Wednesday, April 26, 2006

Contextual Carrier-Waves in Communication - where AdSense fails

In GMail just now, I was responding to a mail inviting me to a college reunion, for the tenth anniversary of our graduation. It was a chain of 6 fairly chunky emails, and the word "Anniversary" was mentioned just twice in the whole conversation.

However, all the adsense-driven adverts down the side were completely inappropriate - it seemed like adsense had pounced on the word "anniversary" and decided that that was the most important theme of the content.

To give a couple of examples, the contextual ads included such gems as:
  • "Inscribed Stone Sundials - An inscribed stone sundial makes a perfect gift for a special occasion"
  • "Give him a framed share of Playboy stock + others for your Anniversary"
  • "Original and Genuine Newspapers Ideal Birthday or Anniversary Gift!"

This is a shining example of when all the complicated semantic processing algorithms in the world are no substitute for actual context.

AdSense is usually pretty good at serving relevant ads on blog posts and webpages in general, but it seems a good deal less accurate in GMail. I would have expected far more ads related to college and graduation, or even parties or Durham - as these terms were much more prevalent in the actual text.

Thinking about it a bit more, I realised that there's a deeper issue, which is probably inherent in the nature of the communication mechanism.

Blogposts and web content in general are usually designed to be "broadcast" communications - one-to-many. Each page, or "message", is - or at least, should be - designed to stand on its own, and provide all the context required to interpret the communication in and of itself. When you are broadcasting to a potentially huge number of people, you must be clear, concise, and comprehensive.

Email, on the other hand, is generally one-to-one communication, or at most, one-to-a-small-group - certainly under the famous Dunbar Number. In this case, there is a lot of implied historical / social context in the communication:

  • you usually have some sort of existing relationship with the person you are emailing.
  • If you do not have a historical context (e.g. as with a job application) then the communication is usually much more formal, as it must provide all relevant context in itself.
  • If you are, or have been, part of the same social circle as the recipient, then that social context itself implies both a mode of communication and a certain terminology, plus a whole frame of reference in terms of shared experiences, etc.


In other words, the "signal" (message) rides on this contextual carrier-wave, and this enables the message itself to be much shorter than would otherwise be the case.

By contrast, a stand-alone message such as a blog post or whitepaper must carry itself - the context must be set by the message itself, to enable the random sampling of information that is the power of the internet as a medium.

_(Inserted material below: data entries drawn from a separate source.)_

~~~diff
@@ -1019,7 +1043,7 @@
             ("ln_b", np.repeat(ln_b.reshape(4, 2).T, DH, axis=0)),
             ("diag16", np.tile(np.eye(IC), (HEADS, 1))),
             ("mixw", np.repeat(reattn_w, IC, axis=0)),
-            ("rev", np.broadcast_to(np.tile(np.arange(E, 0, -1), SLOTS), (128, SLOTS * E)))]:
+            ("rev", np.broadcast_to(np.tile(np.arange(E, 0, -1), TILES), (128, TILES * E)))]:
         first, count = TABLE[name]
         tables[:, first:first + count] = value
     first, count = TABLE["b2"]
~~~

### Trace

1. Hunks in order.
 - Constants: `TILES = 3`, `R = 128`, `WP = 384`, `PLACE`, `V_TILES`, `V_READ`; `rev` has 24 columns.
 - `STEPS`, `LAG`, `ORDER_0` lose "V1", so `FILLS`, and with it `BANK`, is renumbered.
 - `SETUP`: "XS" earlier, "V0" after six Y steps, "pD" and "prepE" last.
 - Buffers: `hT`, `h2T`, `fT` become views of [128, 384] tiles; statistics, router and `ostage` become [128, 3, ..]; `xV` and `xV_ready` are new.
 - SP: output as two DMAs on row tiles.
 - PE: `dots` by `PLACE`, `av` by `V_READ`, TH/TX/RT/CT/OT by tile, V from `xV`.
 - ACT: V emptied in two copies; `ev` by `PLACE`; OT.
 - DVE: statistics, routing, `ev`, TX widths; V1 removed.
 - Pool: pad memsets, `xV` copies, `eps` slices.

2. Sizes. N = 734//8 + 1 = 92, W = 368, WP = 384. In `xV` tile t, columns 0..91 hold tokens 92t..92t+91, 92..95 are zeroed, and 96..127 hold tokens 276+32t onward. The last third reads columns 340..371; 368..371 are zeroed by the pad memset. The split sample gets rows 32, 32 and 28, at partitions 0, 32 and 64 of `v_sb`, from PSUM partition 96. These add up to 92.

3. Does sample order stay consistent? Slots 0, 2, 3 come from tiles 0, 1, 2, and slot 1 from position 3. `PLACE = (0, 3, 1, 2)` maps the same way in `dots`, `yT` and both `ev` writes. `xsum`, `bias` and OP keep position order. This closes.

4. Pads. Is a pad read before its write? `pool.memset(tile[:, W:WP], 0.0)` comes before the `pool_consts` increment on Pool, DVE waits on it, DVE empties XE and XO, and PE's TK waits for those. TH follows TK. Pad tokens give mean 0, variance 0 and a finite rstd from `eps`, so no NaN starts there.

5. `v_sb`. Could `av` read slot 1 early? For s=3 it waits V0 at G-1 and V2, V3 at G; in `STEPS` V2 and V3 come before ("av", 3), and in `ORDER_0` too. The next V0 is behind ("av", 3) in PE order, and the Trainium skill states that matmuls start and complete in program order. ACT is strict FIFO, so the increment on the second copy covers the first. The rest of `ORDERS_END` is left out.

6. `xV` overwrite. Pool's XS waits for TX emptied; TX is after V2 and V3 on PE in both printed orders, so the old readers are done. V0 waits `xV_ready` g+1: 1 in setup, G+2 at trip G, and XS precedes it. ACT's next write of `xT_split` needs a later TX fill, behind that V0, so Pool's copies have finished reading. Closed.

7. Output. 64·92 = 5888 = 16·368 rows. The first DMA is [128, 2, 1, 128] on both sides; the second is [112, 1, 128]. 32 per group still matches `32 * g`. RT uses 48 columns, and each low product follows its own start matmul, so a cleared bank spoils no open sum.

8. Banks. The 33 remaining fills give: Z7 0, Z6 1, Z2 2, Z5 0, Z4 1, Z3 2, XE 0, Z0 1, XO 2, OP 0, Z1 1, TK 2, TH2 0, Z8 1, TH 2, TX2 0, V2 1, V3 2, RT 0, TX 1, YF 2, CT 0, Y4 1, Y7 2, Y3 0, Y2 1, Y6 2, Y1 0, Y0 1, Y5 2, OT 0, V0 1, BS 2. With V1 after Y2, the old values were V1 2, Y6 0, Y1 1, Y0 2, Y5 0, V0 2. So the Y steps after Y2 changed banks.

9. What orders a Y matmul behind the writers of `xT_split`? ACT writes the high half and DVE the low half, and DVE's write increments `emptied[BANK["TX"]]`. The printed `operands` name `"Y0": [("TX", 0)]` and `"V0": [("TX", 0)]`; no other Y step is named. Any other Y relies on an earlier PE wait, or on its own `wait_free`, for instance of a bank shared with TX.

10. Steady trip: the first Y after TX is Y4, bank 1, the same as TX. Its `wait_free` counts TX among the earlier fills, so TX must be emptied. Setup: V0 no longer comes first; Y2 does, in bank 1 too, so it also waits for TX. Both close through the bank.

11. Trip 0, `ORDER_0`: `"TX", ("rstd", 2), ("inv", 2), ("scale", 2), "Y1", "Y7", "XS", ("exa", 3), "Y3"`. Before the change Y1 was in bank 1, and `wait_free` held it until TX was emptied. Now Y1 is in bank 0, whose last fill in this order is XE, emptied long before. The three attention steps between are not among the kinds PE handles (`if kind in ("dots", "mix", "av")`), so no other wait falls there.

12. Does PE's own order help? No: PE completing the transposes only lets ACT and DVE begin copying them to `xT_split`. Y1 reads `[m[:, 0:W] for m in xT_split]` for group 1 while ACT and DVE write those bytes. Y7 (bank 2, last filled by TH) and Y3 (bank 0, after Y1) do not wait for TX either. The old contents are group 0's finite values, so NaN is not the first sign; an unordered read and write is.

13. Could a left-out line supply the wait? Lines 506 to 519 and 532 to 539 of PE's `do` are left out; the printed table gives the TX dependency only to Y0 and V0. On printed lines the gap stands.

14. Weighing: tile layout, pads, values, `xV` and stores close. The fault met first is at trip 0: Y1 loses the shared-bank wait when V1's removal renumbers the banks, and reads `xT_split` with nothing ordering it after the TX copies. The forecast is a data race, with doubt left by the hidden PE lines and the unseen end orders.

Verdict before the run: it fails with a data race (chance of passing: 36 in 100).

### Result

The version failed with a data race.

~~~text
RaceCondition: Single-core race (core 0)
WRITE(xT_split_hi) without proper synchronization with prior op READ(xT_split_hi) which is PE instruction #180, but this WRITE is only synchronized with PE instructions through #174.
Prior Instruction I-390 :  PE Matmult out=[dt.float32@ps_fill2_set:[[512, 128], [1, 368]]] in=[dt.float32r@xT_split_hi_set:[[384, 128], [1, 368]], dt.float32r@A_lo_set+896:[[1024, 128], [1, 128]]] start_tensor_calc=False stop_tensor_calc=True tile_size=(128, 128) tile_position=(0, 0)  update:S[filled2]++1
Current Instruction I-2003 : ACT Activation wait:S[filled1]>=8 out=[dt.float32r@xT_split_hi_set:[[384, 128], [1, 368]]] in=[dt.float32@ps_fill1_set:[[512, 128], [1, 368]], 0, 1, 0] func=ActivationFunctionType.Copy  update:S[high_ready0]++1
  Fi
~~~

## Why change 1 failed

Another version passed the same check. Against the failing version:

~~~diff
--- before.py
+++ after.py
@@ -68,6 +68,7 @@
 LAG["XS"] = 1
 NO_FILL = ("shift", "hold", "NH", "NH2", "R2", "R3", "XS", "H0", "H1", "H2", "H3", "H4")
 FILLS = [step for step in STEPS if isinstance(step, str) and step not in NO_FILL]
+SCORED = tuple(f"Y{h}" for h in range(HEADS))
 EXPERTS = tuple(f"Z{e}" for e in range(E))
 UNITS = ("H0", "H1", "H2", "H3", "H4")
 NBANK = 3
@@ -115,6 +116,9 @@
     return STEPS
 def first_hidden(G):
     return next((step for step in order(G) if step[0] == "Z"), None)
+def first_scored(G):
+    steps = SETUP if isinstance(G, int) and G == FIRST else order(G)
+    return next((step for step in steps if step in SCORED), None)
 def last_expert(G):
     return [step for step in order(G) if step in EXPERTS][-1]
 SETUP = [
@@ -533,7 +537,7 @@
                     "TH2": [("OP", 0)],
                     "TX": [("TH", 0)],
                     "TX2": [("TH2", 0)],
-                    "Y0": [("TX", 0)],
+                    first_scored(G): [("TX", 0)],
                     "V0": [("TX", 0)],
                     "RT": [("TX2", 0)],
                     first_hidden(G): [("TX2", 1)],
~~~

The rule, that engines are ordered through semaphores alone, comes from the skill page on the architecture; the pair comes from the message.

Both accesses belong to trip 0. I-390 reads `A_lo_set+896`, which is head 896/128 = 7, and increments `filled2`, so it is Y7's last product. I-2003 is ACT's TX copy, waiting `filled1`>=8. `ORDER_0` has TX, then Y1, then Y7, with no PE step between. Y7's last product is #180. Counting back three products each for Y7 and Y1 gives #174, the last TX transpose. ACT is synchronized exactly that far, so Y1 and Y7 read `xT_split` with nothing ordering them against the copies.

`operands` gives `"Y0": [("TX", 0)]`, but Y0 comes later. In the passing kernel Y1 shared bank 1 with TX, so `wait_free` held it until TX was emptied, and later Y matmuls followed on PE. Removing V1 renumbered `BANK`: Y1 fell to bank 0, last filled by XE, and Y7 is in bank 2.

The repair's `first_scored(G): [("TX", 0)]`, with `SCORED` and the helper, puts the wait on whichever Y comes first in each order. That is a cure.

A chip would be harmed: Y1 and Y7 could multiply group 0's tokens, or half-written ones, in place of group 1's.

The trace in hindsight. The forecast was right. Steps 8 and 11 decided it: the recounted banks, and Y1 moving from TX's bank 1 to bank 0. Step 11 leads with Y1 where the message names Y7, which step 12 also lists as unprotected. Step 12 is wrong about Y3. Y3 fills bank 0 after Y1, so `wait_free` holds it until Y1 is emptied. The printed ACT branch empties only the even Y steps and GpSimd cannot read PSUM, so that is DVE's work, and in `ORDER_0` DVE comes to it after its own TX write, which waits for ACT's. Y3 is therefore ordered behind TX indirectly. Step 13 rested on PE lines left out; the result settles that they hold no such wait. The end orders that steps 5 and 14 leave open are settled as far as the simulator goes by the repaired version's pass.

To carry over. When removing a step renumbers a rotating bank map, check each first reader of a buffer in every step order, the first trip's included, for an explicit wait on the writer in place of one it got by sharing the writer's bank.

So when this large amount of contextual information inherent in one-to-one conversations such as email is missing, a contextual semantic detection system such as AdSense is always going to be limited in its effectiveness.

...Unless, of course, it gets to the next step of deriving the context from the history of messages to and from that particular contact - but it would be interesting to see how well such a system would fare, given the Orwellian fears it would be bound to stir up... and looking ahead to Web 2.1 or even Web 3.0, I feel that one of the key battlegrounds is going to be that balancing of functionality with privacy.

After all, Google are already starting to skirt the borders of what's considered acceptable, and whoever manages to get it "right" stands to do very very nicely indeed...

3 comments:

Phil said...

Don't blame adsense just because you don't know it's called a "reunion!" :-P

Alistair Davidson said...

err....sorry Phil, I don't follow?

Anonymous said...

I find that the google ads can get pretty funky when you first install the code on your pages but after an hour they level out and show relevant ads according to your keyword density.